ABSTRACT
Historical importance, aesthetics, build quality, and rarity are characteristic features that individually or collectively define a car as a classic. Keeping the authenticity of those masterpieces, i.e., maintaining them as close as possible to when they left the factory, requires expert restoration services. For this purpose, guidelines are defined for classic car restoration.
Monitoring the classic car restoration process so that its evidence is recorded automatically is essential to reducing the need for a man-in-the-middle in controlling this process.
Therefore, this dissertation aims to detect the restoration processes performed on a classic car in a restoration workshop by combining energy consumption sensing with location and other sensing techniques (e.g., vibration).
A state-of-the-art structured literature review was done so we could make well-informed decisions according to the system’s requirements. In addition, the research taught us more about the methodologies and technologies of Intrusive Load Monitoring (ILM) systems, Location systems, and Internet of Things (IoT) / Industrial Internet of Things (IIoT) systems.
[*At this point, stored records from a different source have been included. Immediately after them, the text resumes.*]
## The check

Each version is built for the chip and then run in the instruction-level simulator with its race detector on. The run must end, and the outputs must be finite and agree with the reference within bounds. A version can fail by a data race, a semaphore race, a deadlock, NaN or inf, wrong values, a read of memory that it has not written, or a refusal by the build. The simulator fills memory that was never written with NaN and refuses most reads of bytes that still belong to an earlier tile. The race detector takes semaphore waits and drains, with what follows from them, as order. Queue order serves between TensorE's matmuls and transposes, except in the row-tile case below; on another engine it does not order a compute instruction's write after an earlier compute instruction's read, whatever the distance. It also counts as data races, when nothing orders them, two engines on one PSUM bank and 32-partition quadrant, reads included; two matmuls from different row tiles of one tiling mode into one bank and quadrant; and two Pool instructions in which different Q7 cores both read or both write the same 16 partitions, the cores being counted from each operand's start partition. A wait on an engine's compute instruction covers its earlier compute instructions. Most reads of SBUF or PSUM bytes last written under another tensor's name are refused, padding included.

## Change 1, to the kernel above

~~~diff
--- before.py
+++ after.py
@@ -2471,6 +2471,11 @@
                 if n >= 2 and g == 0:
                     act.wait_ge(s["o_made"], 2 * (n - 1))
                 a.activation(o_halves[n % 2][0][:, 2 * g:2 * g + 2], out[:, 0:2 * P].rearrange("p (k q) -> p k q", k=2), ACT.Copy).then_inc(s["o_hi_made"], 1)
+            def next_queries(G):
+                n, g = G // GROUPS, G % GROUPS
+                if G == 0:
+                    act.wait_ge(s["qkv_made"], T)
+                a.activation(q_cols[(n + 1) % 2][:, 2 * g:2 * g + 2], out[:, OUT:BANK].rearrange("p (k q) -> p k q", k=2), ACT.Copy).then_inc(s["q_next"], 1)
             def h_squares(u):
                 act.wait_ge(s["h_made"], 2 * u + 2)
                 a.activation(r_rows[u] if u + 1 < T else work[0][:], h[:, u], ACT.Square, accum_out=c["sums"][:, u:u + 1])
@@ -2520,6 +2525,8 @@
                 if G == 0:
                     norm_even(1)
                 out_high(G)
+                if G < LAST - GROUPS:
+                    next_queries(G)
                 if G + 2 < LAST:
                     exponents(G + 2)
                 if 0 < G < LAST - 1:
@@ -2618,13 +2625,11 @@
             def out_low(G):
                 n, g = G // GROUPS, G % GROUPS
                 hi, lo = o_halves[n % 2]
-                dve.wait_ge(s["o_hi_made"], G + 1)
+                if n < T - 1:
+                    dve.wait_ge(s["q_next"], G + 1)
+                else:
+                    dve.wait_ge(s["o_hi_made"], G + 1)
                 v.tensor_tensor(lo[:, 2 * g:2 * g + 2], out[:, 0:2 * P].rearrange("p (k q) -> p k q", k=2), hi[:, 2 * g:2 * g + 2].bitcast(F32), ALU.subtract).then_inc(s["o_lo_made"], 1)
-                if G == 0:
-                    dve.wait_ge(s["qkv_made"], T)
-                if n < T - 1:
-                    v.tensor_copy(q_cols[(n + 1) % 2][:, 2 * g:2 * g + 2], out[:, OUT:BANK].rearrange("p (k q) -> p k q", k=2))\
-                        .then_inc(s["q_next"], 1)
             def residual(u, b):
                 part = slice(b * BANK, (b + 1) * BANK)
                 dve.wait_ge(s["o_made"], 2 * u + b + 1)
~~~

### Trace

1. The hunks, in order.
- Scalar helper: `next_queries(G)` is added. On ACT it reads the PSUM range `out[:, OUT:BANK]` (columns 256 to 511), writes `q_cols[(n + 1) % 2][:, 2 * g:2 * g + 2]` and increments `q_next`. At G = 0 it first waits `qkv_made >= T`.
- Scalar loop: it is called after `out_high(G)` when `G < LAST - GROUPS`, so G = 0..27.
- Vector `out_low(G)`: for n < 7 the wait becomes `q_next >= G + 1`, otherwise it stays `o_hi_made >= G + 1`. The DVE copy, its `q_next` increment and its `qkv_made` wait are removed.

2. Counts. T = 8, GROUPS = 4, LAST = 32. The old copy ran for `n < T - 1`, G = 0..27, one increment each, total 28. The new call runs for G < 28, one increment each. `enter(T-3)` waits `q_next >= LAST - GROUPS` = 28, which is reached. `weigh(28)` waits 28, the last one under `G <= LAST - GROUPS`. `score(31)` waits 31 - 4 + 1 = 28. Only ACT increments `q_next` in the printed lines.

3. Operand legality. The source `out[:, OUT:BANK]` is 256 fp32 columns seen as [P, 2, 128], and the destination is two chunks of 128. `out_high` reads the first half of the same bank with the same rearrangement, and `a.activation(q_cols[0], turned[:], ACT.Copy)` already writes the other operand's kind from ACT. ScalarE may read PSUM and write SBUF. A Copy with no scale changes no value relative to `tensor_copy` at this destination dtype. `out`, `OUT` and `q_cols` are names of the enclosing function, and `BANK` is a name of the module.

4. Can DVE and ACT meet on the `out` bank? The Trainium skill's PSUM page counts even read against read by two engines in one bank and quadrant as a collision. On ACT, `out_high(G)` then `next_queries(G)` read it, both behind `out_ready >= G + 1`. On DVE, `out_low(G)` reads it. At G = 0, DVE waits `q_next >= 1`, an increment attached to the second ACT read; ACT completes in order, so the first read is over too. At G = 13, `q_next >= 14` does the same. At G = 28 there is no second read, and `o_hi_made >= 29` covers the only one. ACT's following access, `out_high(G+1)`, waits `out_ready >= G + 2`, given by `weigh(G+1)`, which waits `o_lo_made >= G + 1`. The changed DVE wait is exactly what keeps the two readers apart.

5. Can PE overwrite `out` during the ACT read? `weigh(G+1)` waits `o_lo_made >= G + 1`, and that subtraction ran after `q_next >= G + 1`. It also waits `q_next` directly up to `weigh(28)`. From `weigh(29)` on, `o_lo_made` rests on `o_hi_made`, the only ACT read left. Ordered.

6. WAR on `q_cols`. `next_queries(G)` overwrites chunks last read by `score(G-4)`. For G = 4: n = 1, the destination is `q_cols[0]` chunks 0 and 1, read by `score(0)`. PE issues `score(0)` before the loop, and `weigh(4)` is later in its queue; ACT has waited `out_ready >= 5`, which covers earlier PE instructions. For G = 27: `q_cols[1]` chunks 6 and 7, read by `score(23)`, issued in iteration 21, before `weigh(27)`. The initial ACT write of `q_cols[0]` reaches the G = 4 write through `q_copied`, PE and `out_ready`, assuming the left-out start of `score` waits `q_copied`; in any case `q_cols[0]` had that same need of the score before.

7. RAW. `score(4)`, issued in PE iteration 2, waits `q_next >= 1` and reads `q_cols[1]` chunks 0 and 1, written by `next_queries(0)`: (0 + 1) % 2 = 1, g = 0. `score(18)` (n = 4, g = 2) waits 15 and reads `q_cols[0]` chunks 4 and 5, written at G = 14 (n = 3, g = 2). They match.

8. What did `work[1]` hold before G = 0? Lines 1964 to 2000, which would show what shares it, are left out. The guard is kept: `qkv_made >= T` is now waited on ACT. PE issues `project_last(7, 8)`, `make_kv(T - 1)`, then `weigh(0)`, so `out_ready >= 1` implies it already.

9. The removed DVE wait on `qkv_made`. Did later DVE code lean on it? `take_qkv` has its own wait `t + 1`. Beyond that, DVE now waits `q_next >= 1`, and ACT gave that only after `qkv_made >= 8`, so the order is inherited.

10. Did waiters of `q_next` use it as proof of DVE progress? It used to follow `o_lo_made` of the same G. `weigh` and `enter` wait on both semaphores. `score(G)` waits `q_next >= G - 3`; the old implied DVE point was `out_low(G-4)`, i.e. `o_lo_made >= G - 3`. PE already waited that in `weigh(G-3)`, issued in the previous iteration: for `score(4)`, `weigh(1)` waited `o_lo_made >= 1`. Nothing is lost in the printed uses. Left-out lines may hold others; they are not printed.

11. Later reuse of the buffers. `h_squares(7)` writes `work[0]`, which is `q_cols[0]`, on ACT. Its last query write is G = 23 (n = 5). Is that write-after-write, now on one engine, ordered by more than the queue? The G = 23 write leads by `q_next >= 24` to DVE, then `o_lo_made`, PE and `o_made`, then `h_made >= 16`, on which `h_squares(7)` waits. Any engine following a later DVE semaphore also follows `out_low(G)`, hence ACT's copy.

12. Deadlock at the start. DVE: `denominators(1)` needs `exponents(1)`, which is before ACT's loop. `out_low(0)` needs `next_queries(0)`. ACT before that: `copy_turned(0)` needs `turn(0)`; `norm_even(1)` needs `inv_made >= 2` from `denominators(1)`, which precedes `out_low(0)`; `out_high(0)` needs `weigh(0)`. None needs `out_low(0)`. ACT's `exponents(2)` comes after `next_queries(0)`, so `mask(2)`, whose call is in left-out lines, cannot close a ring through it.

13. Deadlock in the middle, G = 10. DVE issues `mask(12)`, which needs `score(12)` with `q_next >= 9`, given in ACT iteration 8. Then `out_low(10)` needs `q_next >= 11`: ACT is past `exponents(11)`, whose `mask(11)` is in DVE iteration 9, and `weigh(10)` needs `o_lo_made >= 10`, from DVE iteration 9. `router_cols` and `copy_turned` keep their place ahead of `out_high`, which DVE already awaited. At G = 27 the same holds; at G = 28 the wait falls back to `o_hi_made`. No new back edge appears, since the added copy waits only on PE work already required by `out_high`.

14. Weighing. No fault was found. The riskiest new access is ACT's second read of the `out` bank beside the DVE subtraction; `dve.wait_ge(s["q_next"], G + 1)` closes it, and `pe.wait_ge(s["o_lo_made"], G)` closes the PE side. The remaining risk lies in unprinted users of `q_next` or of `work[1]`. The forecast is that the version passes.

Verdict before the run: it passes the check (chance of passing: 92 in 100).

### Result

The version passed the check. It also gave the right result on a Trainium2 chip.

After an exhaustive comprehension of the problem, analysis requirements, and development, it was possible to reach an efficient and reliable process identification system. By combining location data, energy loads identified, and vibrations detection, using, along the way Machine Learning (ML) algorithms, we can infer some of the restoration processes each classic car goes through in the workshop (Painting, Curing, Sanding, Mineral Blasting). Also, a web application was developed to support the control of the existing sensors in the workshop.